BlogoCenter Data Sets

Added By Infochimps

The following datasets are available:

  • Real-Web dataset containing hash values of the content of 353,739 web pages collected over a period of six months (Feb. 1999 – July 1999).
  • Same real-web dataset formated in three columns (web_site, web_page, change_history). Change history is a sequence of bits: 1 means that the specific page has changed between the respective visits and 0 means that it remained the same (e.g. 10000 means that the page changed the second time we visited it i.e. on March).
  • Synthetic dataset containing info for 300,000 pages in three columns (web_site, web_page, change_history) over 200 visiting cycles. The change frequency of the pages follows a normal distribution.
  • Sample collection of blogs from UCLA used in lexical networks research. This data set also includes generated cosine values and lexical networks for the data. Includes instructions for processing with Clairlib.
  • Lexical networks generated from small sample from the 2004 Document Understanding Conference.

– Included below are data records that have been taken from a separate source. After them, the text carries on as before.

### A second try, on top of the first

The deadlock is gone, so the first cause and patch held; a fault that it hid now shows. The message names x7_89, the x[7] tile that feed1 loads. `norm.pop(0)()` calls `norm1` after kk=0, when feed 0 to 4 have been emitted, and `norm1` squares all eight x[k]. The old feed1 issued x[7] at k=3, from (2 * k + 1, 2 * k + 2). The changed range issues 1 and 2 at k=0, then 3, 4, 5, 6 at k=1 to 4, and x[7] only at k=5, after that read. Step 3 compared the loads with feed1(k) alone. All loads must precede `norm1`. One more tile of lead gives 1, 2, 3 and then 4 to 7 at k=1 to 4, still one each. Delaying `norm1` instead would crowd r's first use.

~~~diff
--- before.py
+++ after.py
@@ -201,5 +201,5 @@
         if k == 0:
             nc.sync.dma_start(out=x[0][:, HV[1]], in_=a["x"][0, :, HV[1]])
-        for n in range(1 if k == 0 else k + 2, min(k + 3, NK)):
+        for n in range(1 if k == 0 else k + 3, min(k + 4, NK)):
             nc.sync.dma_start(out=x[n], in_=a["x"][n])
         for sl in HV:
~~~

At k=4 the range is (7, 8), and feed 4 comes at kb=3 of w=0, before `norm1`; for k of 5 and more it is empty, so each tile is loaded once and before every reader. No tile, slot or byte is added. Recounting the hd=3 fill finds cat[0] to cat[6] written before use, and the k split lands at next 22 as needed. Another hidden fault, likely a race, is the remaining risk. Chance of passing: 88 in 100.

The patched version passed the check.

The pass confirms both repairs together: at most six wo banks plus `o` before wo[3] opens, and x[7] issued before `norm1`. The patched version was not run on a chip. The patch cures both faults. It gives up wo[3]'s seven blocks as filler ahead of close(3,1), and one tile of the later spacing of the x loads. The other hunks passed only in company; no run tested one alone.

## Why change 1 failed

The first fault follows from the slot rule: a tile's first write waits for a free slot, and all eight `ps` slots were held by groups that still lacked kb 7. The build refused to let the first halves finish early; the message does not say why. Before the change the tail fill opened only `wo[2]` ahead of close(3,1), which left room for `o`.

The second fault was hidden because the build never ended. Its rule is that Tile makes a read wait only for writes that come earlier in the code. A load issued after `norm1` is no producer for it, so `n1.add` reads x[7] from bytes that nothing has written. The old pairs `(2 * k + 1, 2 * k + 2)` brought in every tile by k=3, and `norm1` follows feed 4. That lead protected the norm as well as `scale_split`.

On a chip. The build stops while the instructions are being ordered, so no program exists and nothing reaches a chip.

Includes instructions for processing with Clairlib.

The goal of the BlogoCenter project is to develop innovative technologies to build a system that will (1) continuously monitor, collect, and store personal Weblogs (or blogs) at a central location, (2) discover hidden structures and trends automatically from the blogs, and (3) make them easily accessible to general users. By making the new information on the blogs easy to discover and access, this project is helping blogs realize their full potential for societal change as the “grassroots media.” It is also collecting an important hypertext dataset of human interactions for further analysis by the research community.